Why Read Entangled Life by Merlin Sheldrake

Why Read Entangled Life by Merlin Sheldrake

The scientific and literary elegance of Entangled Life, Merlin Sheldrake's first book, blew me away. He seems innately astute to transmit not only stunning facts about the world of fungi, but the enthusiasm and implications for humanity's outlook and perception of life itself. Sheldrake graciously weaves mycelia into the fabric of life, evolution, identity and philosophy.

"Mycelium is connective tissue, the living seam by which much of the world is stitched into relation." - Merlin Sheldrake.

5 Things You Didn't Know About Fungi

  1. Fungi reproduce by fusing with other species, if they are similar enough.

"The mycelium of many fungi can fuse with other mycelial networks if they are genetically similar enough, even if they are not sexually compatible.
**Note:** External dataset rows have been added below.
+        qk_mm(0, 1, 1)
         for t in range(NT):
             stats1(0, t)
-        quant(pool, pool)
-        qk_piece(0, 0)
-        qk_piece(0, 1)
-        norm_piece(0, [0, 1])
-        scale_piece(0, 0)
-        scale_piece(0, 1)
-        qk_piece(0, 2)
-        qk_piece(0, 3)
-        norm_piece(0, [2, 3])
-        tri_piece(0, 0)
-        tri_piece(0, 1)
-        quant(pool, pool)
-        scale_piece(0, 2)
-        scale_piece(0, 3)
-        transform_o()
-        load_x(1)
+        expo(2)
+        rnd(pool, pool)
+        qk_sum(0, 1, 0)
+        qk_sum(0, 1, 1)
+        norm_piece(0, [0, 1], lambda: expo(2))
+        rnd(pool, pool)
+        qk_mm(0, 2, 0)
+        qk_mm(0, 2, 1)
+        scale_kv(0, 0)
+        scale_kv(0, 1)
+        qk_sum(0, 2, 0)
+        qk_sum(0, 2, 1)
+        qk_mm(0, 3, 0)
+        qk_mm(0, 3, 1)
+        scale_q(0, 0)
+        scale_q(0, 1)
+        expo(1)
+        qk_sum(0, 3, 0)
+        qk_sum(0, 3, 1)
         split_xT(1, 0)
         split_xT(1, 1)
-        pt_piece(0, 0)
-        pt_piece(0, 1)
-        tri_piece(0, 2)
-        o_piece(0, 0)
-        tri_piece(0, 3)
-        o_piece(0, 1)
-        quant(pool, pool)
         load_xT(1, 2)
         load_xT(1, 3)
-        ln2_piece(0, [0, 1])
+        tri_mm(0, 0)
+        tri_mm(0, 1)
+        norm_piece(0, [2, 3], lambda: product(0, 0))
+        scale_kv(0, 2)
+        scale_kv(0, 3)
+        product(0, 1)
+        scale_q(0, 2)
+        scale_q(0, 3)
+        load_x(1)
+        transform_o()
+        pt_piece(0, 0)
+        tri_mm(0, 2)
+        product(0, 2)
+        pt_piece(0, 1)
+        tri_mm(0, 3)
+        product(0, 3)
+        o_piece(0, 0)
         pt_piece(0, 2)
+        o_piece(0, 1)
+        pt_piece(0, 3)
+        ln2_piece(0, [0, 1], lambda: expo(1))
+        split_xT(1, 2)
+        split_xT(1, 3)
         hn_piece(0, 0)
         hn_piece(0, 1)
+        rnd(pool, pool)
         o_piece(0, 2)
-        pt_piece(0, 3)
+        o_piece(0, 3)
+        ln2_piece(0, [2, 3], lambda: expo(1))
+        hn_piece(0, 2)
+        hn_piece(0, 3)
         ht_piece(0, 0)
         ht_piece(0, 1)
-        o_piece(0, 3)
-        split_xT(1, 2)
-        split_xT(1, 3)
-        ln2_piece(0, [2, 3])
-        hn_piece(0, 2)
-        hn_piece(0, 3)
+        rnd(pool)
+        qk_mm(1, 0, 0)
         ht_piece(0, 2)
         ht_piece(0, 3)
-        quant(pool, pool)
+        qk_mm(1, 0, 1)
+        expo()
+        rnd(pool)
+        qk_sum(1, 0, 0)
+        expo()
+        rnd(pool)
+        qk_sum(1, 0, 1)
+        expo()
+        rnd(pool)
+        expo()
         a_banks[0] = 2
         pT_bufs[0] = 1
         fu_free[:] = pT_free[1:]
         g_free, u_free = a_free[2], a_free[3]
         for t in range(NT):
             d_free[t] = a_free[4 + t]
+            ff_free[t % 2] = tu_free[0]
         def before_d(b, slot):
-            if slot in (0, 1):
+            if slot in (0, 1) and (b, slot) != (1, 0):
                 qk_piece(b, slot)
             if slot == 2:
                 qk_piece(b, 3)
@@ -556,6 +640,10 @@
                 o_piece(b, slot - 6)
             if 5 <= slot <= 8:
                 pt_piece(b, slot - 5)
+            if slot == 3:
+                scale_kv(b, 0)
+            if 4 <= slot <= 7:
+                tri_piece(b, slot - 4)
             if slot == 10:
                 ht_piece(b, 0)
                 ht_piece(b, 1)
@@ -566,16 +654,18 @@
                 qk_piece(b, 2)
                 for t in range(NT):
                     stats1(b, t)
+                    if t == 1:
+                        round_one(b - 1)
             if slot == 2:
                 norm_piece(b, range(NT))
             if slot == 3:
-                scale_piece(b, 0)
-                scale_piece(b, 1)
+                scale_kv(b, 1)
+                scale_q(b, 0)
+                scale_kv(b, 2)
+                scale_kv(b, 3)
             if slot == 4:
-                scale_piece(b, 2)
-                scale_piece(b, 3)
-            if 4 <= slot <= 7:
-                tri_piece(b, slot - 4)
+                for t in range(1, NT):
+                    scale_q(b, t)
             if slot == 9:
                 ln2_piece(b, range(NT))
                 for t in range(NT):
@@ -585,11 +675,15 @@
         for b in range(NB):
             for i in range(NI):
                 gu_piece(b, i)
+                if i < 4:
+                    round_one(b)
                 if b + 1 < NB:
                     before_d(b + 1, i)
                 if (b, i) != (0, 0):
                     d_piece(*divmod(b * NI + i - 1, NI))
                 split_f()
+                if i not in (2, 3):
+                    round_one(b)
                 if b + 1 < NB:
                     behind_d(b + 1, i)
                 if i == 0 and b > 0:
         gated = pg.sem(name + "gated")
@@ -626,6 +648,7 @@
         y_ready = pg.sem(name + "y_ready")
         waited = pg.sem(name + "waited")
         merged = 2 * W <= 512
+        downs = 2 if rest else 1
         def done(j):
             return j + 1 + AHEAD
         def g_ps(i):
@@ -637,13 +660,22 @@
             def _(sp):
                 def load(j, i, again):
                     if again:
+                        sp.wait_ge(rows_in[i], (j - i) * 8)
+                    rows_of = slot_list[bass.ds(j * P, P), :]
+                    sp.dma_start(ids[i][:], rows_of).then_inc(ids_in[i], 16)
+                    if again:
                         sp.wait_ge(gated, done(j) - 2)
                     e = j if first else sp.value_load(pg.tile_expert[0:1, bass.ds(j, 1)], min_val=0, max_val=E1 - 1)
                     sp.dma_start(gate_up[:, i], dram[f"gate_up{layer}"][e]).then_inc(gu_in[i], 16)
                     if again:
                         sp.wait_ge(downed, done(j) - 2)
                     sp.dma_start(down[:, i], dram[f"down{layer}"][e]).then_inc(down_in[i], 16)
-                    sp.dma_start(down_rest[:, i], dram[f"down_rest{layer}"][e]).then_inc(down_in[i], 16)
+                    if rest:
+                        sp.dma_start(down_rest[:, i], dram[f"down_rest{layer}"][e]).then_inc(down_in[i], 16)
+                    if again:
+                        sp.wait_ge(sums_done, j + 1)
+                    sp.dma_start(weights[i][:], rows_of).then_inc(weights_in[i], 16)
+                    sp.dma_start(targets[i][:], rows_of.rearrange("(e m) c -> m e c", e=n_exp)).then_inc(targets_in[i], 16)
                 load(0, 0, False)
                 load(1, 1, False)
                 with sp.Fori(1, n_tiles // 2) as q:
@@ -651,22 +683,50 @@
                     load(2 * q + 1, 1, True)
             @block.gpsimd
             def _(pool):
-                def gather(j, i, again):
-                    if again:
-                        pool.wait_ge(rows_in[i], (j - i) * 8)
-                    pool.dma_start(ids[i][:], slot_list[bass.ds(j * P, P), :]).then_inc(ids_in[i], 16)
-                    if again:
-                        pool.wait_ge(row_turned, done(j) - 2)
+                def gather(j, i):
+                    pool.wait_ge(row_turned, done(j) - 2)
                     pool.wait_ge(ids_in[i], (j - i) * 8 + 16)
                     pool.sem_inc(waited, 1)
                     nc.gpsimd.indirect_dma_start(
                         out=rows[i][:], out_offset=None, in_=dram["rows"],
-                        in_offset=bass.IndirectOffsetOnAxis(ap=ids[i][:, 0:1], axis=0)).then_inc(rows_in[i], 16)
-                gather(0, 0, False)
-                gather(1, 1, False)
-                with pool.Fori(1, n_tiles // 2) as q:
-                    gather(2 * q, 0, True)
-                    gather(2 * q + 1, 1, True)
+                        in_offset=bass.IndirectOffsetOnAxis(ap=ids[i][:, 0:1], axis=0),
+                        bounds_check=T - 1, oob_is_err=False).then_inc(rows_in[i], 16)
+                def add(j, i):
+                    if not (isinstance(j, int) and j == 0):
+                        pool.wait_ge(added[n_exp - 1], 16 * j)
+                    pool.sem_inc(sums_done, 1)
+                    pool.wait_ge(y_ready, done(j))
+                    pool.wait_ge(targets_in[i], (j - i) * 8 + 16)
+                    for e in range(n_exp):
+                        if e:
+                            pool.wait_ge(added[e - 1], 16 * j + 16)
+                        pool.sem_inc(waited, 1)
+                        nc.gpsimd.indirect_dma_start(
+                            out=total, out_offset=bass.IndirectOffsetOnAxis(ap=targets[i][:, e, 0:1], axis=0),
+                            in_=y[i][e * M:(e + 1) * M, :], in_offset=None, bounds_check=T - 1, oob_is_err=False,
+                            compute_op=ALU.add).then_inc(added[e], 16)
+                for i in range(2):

Fungal self-identity matters, but it is not always a binary world. Self can shade off into otherness gradually."

2. The biggest organism on Earth is a fungus: an Armillaria in Oregon that weighs hundreds of tons across 10 km2, and is somewhere between 2000 and 8000 years old.

3. There are 6-10 times more fungal species estimated on Earth than the number of plant species. Yet, a mere 6% of all fungal species have been described.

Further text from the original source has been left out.